= Chaukune Rural Municipality =

Rural municipality in Karnali Province, Nepal

Chaukune (चौकुने गाउँपालिका) is a rural municipality located in Surkhet District of Karnali Province of Nepal.

==Demographics==
At the time of the 2011 Nepal census, Chaukune Rural Municipality had a population of 25,240. Of these, 82.4% spoke Nepali, 16.4% Magar, 0.7% Raji, 0.2% Maithili, 0.1% Gurung, 0.1% Bhojpuri and 0.1% other languages as their first language.

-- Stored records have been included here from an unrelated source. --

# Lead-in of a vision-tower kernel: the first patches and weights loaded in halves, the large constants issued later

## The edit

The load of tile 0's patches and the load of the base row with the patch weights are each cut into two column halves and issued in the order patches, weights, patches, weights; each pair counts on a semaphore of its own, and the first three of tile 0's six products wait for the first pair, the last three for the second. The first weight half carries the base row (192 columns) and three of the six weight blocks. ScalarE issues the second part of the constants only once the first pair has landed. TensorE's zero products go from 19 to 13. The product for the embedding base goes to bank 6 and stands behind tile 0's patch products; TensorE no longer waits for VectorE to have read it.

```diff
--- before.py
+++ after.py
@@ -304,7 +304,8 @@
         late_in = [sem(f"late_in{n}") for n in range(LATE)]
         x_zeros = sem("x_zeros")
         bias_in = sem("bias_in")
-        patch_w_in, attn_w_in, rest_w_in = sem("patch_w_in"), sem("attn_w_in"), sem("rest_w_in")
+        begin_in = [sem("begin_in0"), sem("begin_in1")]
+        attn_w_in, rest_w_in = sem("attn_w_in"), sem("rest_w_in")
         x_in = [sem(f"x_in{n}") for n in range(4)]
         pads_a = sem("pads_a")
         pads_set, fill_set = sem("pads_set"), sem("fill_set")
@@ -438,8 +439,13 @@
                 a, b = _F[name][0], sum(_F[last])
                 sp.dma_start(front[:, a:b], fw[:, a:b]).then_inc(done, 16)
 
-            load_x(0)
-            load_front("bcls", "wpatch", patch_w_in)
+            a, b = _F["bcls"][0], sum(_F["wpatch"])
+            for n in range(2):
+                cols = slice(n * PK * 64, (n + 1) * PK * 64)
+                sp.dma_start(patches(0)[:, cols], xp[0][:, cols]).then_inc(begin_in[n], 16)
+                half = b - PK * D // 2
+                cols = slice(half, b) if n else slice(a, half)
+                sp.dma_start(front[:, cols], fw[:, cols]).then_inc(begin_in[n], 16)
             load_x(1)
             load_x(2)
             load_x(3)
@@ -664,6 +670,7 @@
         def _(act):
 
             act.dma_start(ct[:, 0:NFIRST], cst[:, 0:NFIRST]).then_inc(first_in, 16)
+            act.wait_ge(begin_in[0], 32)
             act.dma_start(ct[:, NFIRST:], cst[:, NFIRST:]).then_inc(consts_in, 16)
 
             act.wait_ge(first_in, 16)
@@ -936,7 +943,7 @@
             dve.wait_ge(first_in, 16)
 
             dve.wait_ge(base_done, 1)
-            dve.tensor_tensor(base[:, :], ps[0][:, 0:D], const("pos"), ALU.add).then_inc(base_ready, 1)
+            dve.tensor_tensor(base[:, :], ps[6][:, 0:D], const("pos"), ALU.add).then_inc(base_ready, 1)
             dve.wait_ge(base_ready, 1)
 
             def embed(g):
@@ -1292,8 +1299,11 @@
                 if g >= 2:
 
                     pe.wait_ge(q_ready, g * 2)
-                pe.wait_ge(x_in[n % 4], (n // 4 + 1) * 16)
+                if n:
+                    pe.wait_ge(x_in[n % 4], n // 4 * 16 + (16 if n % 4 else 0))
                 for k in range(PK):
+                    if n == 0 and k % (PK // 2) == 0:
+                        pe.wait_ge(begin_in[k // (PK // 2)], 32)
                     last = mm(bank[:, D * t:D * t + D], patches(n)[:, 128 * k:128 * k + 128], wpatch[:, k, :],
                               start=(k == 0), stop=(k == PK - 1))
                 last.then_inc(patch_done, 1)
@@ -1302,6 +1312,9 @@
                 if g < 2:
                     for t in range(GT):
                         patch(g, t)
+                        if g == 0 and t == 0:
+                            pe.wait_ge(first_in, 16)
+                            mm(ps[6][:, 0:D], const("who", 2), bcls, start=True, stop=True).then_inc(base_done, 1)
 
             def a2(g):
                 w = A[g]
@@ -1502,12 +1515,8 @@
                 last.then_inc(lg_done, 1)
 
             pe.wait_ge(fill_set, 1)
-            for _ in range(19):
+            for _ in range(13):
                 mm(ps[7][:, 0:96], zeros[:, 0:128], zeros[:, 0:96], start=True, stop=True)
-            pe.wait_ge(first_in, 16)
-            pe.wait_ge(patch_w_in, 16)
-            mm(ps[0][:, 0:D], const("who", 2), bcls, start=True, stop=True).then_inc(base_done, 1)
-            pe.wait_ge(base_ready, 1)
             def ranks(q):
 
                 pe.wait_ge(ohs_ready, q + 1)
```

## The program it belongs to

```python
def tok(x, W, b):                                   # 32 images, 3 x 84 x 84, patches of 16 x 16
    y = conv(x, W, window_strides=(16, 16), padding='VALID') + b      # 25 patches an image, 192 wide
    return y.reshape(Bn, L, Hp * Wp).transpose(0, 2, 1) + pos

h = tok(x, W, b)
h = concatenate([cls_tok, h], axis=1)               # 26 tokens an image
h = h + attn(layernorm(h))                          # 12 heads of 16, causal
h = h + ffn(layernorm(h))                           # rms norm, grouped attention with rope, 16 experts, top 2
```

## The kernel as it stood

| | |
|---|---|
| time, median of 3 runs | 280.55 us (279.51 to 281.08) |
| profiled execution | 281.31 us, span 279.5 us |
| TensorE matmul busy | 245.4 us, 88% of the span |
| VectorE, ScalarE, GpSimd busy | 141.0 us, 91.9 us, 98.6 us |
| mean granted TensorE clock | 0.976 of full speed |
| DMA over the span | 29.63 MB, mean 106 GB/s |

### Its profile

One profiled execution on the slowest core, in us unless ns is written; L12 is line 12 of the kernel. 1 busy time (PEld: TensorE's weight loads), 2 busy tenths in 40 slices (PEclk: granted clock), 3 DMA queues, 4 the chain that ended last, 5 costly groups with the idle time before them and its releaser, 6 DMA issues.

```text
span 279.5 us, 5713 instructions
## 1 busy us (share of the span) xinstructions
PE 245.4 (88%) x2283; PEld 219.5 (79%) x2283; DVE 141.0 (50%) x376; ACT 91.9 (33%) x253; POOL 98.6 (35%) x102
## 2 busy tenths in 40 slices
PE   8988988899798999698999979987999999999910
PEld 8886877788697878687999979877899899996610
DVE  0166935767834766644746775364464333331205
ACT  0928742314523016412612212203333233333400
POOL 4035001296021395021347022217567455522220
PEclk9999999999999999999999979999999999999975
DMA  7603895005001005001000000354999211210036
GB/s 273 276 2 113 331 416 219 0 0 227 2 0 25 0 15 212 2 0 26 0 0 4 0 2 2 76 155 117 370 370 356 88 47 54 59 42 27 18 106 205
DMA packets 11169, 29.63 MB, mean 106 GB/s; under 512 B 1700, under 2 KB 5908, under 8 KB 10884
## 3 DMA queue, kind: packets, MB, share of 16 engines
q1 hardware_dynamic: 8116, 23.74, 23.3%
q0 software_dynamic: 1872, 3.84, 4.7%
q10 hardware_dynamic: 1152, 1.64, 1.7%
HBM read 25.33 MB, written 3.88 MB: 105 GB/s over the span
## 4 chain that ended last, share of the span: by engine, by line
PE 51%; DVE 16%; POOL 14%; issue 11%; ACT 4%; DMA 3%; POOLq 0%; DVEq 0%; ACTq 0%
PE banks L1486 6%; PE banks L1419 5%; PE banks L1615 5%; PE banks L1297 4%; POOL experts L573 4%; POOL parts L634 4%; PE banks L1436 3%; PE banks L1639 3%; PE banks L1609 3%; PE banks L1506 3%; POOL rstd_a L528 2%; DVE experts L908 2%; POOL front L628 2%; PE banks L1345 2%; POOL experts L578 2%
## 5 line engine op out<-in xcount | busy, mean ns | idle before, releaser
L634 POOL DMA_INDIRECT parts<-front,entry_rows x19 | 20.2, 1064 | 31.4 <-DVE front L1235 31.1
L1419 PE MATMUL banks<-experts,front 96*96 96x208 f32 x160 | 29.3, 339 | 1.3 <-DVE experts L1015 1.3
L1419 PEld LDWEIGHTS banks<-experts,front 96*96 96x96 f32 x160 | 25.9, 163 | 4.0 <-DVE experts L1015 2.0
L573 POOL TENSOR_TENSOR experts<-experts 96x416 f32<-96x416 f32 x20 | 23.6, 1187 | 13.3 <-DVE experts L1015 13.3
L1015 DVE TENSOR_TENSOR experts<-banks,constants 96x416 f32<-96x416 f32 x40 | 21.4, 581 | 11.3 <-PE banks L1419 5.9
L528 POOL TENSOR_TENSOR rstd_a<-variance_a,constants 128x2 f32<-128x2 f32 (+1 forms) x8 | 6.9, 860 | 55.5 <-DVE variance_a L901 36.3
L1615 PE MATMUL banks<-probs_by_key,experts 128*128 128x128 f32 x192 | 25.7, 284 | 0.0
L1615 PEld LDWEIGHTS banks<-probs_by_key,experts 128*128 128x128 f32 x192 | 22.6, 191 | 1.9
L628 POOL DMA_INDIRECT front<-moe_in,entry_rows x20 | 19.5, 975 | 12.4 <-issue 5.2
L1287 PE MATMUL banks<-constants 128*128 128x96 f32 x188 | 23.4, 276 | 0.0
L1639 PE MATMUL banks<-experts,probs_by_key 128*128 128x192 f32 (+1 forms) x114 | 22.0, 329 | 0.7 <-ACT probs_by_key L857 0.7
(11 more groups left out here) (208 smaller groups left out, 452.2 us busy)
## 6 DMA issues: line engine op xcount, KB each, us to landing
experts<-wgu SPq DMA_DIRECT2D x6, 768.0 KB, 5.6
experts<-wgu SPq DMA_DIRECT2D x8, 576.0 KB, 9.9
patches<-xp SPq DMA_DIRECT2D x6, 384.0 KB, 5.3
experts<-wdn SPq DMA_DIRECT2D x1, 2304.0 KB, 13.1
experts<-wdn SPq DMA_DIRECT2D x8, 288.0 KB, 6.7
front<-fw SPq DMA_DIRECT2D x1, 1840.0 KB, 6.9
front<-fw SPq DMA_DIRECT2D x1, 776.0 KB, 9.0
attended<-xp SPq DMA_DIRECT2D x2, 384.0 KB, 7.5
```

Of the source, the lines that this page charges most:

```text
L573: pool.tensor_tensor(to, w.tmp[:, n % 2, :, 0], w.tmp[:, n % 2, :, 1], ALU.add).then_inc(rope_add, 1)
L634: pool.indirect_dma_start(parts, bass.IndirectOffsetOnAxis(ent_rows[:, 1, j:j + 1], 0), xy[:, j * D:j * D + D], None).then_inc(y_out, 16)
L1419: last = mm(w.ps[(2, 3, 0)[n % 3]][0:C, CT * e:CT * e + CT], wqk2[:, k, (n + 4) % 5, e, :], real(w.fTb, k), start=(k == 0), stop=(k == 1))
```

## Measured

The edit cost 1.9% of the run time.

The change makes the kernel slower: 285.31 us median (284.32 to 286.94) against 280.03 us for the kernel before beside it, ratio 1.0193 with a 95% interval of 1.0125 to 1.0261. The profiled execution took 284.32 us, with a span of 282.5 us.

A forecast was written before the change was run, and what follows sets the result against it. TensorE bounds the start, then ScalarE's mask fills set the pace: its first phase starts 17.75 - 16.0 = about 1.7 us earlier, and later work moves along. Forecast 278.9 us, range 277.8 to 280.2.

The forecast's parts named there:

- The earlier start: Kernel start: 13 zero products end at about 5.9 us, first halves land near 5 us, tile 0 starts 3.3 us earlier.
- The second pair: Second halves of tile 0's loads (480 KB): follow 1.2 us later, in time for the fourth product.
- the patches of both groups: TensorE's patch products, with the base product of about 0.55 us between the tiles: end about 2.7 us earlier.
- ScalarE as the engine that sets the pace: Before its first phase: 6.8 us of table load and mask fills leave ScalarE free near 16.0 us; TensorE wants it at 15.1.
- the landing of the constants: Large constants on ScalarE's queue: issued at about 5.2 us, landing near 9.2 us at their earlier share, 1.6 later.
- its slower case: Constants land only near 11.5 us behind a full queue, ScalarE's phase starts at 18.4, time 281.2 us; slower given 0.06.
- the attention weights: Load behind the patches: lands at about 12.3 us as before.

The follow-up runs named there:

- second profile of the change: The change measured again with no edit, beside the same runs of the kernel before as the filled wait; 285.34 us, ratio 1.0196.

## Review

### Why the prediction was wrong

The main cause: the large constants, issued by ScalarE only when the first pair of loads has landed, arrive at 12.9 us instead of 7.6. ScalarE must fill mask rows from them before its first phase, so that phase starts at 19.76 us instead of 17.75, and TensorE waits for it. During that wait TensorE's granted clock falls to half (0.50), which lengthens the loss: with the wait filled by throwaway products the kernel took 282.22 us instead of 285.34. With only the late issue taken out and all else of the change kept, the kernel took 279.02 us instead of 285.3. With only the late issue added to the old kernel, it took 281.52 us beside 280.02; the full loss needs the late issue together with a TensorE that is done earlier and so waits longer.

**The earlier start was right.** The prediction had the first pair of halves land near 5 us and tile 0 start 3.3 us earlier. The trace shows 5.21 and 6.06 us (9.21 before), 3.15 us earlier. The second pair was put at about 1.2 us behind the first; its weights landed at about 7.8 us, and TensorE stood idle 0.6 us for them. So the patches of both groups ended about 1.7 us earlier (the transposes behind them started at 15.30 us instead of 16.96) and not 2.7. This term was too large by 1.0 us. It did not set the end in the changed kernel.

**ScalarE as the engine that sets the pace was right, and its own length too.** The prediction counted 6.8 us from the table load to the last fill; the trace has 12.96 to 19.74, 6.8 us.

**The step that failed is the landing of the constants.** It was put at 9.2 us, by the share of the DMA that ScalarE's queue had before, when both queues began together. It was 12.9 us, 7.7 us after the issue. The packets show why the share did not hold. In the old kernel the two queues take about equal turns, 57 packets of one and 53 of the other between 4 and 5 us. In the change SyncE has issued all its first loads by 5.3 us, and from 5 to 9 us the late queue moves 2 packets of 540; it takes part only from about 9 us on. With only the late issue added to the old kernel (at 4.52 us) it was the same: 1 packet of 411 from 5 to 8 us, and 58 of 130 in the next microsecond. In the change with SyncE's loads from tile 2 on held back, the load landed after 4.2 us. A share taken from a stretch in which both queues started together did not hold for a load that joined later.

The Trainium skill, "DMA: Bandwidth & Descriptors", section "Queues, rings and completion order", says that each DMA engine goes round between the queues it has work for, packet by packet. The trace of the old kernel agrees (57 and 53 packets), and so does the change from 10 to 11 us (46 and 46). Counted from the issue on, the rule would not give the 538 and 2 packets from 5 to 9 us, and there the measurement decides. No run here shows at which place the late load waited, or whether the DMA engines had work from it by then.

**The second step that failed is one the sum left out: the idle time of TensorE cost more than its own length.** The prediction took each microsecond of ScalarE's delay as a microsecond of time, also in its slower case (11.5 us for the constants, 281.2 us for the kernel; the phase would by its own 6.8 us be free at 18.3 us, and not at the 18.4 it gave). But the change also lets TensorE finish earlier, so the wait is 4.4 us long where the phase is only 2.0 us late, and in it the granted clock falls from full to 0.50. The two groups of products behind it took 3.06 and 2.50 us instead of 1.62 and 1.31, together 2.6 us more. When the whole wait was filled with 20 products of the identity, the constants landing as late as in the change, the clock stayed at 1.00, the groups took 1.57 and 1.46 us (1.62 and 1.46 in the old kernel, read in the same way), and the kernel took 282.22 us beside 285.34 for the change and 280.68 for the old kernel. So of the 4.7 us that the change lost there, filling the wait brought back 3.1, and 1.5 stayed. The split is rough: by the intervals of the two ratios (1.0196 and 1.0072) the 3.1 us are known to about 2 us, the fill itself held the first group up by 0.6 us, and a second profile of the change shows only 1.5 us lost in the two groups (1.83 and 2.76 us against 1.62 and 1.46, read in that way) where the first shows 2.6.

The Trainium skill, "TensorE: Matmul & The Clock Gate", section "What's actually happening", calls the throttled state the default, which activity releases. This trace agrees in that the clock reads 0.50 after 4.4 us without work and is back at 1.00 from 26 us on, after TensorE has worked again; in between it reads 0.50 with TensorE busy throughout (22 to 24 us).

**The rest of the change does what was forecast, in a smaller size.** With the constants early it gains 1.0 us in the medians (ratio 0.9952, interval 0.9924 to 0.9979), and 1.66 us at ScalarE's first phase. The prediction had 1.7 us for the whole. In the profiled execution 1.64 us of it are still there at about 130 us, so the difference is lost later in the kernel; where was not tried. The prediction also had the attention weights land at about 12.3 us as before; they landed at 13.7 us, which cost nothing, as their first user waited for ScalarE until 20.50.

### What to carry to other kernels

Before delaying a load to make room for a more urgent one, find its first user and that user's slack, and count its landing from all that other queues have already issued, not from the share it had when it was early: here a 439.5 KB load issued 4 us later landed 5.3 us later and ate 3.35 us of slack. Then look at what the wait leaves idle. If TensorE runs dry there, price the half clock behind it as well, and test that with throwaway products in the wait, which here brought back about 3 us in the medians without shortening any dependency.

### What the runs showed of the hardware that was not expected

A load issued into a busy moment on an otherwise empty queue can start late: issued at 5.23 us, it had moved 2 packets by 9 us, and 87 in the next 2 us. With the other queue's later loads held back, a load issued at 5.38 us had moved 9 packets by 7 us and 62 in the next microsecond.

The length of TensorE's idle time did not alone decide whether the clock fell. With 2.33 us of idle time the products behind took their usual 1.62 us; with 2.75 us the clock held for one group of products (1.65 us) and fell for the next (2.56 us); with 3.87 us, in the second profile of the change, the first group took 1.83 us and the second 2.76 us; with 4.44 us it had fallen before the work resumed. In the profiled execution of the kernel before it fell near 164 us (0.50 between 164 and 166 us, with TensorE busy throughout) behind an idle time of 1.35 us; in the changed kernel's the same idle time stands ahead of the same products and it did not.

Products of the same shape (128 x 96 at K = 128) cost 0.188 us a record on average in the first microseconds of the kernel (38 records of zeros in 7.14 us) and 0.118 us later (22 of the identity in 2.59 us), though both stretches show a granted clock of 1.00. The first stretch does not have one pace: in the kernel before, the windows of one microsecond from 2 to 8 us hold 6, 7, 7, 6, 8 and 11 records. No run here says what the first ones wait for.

In terms of ethnicity/caste, 28.9% were Chhetri, 25.2% Kami, 19.0% Magar, 14.6% Hill Brahmin, 6.2% Damai/Dholi, 2.1% Thakuri, 0.7% Raji, 0.7% Sanyasi/Dasnami, 0.6% Gurung, 0.4% Lohar, 0.4% Newar, 0.4% Sarki, 0.2% Badi, 0.2% Bengali, 0.2% Majhi, 0.1% Tamang, 0.1% other Terai, 0.1% Tharu and 0.1% others.

In terms of religion, 87.1% were Hindu, 12.4% Buddhist and 0.5% Christian.

In terms of literacy, 66.5% could read and write, 3.5% could only read and 29.9% could neither read nor write.